Oral history recordings allow us to capture an individual's first-hand experience and perspective of the past. They augment the information provided by written records, statistical data, photographs and other historical material. These interviews not only contain personal information about each individual but reflect on the history and development of the University.
The University of Aberdeen Museums and Special Collections are currently undertaking a project to document medical oral histories which aims to offer insight into medicine in Grampian post second world war. The medical oral histories will join a larger body of over 200 interviews with around 170 individuals connected to the University.
The Aberdeen University Oral History Archive began in 1985 as part of the Aberdeen University Quincentenary Project. The interviews were originally intended to aid historians working on monographs commemorating the University's Quincentenary. Several interviews in the collection are with doctors and nurses and detail their time studying medicine during the first and interwar periods. Transcripts of many of these are available through the Archive Collections catalogue.
To give a flavour of the rich information these interviews hold, this blog post will look at some of the information contained in one interview with Dr Stella Henriques.
Background
Stella Henriques was born in 1899. She began her formal medical education in 1918. However, her medical experience started far earlier, helping her father in his surgery. She describes how...
“ From the age of five, I had been hauled into the surgery for people to spit into basins when Dad had pulled out teeth, because you all pulled out teeth in those days. So that I knew nothing else and medicine was the one thing I wanted to do and always had.”
This experience was unlike so many of her other female classmates who had been encouraged into the medical profession by their headmistresses.
Stella states,
“there was a very large intake of women because, so I understood, I was never told, that it was up in Aberdeen that the Senatus got worried about the future of medical careers of profession and they went round the girls' schools and asked the headmistresses to encourage the girls to go in for medicine.”
The few men on her course when she started were mostly older or had been injured in service. However, the following year once the war was over the number of students doubled and they had to be split into two classes.
Moments in History
Among important historical moments like the Armistice and the Spanish Flu pandemic, Stella was still having classes and exams.
She describes how someone ran into her chemistry class on the morning of November 11th 1918, announcing the war was over and everyone fled down the stairs and abandoned work for the day.
There were “fancy dress march with the torches that night and then, of course, the next day - we were never content - we decided we'd have the day off and the Senatus said "No, you'll go back to work." We said, "no we weren't going", and we didn't go but they had their own way back on us.

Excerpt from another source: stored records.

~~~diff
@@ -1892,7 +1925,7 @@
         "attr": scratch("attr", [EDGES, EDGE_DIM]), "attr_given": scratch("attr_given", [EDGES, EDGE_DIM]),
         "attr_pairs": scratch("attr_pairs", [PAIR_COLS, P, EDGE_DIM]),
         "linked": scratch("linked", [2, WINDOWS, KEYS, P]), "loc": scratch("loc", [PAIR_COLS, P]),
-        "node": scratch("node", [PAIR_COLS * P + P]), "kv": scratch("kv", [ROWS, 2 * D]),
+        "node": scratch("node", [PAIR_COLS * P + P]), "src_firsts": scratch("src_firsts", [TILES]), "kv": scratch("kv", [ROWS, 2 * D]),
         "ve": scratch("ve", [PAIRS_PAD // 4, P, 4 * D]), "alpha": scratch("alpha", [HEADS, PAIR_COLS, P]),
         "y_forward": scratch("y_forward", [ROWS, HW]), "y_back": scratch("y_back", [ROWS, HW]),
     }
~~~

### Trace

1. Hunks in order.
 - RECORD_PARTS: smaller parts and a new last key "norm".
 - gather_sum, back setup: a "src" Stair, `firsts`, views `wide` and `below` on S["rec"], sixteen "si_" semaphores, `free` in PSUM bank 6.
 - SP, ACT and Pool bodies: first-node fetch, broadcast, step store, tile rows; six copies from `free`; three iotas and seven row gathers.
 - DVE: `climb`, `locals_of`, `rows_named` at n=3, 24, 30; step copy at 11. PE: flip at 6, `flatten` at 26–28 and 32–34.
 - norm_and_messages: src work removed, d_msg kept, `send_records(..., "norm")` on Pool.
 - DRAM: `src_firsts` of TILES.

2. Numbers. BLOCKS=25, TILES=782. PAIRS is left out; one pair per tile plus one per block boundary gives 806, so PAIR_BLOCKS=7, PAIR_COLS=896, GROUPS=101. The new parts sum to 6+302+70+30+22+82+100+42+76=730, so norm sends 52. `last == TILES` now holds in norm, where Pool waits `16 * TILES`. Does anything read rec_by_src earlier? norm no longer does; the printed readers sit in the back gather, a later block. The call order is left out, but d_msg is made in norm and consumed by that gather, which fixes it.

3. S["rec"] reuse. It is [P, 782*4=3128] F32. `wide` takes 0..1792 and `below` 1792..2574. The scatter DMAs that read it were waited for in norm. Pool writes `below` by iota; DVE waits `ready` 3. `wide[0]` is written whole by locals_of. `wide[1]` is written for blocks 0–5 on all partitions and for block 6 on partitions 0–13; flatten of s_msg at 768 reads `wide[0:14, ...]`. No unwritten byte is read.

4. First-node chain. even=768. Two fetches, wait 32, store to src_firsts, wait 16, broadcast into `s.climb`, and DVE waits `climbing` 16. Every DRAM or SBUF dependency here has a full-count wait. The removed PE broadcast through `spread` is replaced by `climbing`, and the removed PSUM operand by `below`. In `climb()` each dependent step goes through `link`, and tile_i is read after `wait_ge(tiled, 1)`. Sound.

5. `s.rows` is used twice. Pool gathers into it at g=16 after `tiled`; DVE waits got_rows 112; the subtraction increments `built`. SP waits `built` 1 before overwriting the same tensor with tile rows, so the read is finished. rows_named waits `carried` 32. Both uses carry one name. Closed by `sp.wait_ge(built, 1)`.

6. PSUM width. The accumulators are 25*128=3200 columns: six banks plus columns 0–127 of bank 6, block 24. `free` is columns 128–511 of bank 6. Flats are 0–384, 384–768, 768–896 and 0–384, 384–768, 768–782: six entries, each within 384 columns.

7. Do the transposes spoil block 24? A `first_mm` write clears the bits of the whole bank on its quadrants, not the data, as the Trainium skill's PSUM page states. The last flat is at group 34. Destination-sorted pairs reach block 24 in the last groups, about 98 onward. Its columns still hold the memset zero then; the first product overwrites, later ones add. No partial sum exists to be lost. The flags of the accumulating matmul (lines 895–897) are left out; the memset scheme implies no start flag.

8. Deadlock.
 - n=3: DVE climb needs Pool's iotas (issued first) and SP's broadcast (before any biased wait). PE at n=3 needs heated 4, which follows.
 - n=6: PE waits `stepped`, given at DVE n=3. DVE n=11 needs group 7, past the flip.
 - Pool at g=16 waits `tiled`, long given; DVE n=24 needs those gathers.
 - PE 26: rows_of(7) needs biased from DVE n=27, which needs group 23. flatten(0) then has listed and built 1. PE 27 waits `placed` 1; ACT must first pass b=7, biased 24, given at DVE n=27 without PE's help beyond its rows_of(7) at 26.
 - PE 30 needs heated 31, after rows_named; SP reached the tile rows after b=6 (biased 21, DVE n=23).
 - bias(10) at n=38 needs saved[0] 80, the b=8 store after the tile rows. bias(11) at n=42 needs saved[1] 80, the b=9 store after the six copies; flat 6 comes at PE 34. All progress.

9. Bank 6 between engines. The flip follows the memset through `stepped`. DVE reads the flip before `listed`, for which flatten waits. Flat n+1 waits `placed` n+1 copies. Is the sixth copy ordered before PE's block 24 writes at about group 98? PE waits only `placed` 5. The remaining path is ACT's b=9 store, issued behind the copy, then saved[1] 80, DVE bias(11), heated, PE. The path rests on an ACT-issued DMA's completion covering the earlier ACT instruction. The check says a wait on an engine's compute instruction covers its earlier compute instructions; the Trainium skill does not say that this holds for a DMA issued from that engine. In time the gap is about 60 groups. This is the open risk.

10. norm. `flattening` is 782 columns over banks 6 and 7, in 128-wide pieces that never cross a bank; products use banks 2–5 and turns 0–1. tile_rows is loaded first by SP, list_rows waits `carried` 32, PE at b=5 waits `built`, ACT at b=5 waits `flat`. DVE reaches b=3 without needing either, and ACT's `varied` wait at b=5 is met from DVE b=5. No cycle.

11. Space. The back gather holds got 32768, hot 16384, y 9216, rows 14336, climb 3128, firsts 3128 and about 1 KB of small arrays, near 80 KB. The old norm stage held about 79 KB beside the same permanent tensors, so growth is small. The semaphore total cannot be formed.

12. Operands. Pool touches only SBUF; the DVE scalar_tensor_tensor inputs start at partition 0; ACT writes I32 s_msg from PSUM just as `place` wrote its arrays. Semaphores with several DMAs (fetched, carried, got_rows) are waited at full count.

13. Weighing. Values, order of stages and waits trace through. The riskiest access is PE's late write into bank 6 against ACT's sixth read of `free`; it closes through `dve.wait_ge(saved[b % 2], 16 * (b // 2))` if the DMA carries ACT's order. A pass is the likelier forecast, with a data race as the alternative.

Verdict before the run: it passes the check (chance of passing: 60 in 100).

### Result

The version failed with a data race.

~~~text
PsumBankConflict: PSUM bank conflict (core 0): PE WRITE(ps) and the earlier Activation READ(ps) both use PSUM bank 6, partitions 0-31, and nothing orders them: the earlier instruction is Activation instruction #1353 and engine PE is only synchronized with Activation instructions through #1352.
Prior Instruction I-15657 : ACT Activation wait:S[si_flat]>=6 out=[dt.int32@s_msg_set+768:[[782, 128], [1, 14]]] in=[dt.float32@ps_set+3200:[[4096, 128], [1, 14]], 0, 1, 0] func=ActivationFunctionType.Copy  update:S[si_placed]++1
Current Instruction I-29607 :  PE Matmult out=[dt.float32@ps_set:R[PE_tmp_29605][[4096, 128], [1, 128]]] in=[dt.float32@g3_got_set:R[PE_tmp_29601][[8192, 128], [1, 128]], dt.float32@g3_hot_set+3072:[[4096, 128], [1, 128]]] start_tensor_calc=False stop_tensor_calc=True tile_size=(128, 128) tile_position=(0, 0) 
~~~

I know Professor Trail looked at us very soberly and he said "The war is not over yet, this is only an Armistice." But of course, we couldn't understand this, we were dotty at the thought of it. Anyhow they had their own back on us, because when they did the exams, they asked the questions out of all the stuff we ought to have been getting the day that we didn't go.”
The following week half of her class was down with the Spanish flu. Stella recalls they were lucky no one died up there, but she did become very ill. Her weight dropped below 8 stone, and she developed a cough that lasted for 6 months. Her dad, being so concerned at her appearance on her visit home at Christmas, wrote a letter to her landlady ‘imploring Mrs Grade to take care of his motherless daughter and to see that I got tripe’ (her father's apparent cure for all ills).
Student Life
During her time as a student, Stella was also active in fundraising. She described traipsing up and down the tenements to raise money for sterilized gauze to be used on patients, raising a substantial £1200. She was also part of the Aberdeen Student Show, raising more money as the first ‘Stella the Bajanella’ - Stella herself was the inspiration for the show’s name. Beginning in 1921, the annual comedy musical and theatrical show started as a fundraising activity for local hospitals. In the first year, Stella the Bajanella was performed at the Men’s Union. When it moved to His Majesty’s Theatre the following year, Stella was replaced by another student, Jean Mackay, who had a stronger voice.
'Stella the Bajanella' cast photograph (1922) Eric Linklater, the writer and main actor, sits in front. On his left sits Jean Mackay, who played the role of Stella after Stella Henricks. University Collections, https://exhibitions.abdn.ac.uk/university-collections/document/10919.
Henriques graduated in medicine in 1923. She went on to work for the Church Missionary Society in Persia, and she was at one time Assistant Medical Officer for the West Riding, Yorks.
This interview was conducted and recorded on 6 September 1986 by Elizabeth Olson. A full transcript is available online. There are also three more interviews with Dr Henrique available through the archive search.